My fingers are gripped
so tightly around the paper that it feels as if they have to be pried
off. But instead, I open my fist, one finger at a time, and it’s as
if a piece of me is moving on. Then I stand in front of the garbage
can and I tear up his words.
They flutter down into
the metal can, unreadable, unknowable.
I don’t know what
I have to do for you to love me again…
I wipe my hand against
my cheek, and then inhale deeply. “It’s done.”
And I walk away.
Davis
One week.
Seven days.
One hundred and
sixty-eight hours.
That’s how long my
detox from Jill has lasted. No more stairwell encounters. No more
meetings alone in my office. Nothing but the necessary interaction at
rehearsals, and for the last week the assistant director has been
working with the chorus on some of their numbers so I’ve rarely
seen her.
Now, we’re blocking
one of the dance numbers with Patrick, Alexis and some of the
featured actors. I lean against the wall and watch the choreographer
guide the actors through the bare-bones motions of what’s shaping
up to be a sensuous number as Paolo and Ava dance on stage.
Then Alexis stops in
the middle of a step. She raises a hand and waggles her fingers at
me, sweetly, or feigned sweetly. Damn, that woman can act. Because I
almost believe she’s about to ask some sort of thoughtful, curious
question.
“Excuse me, Davis,”
she says and is grinning ear to ear, as she gestures to stage right.

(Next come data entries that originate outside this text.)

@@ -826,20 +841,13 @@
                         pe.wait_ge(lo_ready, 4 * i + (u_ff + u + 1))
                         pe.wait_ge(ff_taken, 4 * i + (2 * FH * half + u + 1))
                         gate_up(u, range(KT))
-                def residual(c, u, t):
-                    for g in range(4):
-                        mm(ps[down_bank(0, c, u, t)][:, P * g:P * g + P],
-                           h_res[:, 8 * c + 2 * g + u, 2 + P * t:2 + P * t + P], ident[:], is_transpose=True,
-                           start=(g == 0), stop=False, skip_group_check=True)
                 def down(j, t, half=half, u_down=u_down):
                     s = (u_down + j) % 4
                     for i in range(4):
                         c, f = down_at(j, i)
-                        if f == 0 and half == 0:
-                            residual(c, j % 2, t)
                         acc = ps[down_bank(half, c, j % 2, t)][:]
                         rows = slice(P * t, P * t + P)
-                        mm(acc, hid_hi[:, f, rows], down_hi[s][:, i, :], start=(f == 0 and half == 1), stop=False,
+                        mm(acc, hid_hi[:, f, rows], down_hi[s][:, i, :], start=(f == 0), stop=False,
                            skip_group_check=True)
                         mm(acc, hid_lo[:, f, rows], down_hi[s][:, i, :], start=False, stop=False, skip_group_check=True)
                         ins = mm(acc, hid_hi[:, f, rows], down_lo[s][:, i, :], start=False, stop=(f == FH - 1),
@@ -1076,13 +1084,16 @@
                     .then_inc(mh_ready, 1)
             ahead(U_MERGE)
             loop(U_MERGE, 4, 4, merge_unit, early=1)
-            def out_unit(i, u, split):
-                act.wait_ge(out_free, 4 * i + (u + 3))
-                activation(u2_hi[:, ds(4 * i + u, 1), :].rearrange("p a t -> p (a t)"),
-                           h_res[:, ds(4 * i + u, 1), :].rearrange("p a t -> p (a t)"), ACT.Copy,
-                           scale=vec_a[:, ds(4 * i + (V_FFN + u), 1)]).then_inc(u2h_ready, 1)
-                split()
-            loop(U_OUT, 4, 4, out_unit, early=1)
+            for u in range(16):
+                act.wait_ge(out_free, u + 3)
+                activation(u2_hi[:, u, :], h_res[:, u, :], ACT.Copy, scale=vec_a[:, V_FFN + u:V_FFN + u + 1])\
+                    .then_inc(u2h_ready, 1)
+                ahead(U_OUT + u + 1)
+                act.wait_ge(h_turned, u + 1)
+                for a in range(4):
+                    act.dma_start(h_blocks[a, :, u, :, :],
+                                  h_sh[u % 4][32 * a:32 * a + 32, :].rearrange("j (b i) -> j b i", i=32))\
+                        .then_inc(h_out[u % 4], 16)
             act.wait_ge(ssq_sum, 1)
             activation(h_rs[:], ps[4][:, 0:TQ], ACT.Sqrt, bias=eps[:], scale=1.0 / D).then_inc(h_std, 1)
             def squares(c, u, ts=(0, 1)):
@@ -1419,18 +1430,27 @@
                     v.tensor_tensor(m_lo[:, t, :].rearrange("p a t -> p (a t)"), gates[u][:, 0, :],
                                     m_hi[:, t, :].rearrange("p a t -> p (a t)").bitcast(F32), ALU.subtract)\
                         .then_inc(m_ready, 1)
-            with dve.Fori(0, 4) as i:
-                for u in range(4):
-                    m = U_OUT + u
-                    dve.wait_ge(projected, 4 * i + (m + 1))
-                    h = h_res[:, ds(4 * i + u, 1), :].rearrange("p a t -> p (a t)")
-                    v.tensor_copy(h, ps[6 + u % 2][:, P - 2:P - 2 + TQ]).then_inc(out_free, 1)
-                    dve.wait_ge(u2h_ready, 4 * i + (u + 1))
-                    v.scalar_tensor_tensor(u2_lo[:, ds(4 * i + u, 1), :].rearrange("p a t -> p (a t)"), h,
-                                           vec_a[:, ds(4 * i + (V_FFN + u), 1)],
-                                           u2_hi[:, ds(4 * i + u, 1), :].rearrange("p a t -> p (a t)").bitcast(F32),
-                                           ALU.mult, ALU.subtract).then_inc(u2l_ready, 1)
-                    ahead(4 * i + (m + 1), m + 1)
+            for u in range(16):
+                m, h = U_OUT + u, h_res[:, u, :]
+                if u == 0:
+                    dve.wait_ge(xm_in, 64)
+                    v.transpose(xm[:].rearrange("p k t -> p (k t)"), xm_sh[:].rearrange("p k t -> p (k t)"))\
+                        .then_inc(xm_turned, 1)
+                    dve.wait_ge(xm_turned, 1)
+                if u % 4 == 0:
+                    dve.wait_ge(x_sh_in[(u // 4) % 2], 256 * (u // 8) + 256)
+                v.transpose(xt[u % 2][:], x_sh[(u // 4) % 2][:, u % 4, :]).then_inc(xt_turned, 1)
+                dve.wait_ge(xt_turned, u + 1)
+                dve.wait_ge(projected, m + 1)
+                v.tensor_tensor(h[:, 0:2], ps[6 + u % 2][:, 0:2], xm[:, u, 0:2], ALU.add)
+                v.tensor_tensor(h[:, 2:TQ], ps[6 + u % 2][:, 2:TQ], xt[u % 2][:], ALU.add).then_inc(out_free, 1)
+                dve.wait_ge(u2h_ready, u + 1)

She’s wearing a flouncy red dress. As she sashays to stage right, I
suck in a breath because here it comes—the patented Alexis bit of
input. “Wouldn’t it better, don’t you think, if say, we started
this number right here—” she stops and gestures dramatically to
the spot she’s deemed the proper starting point, then tips her
forehead to the back of the room “—instead of back there?”
Right. Now she’s the
choreographer too.
“No. We’ll start
the number where we always start the number.”
“Of course, Davis,”
she continues, still smiling, still syrupy. “But have you
considered it might be better if we started it here?”
“No. I haven’t
considered it, nor do I plan to. Let’s go through the song.”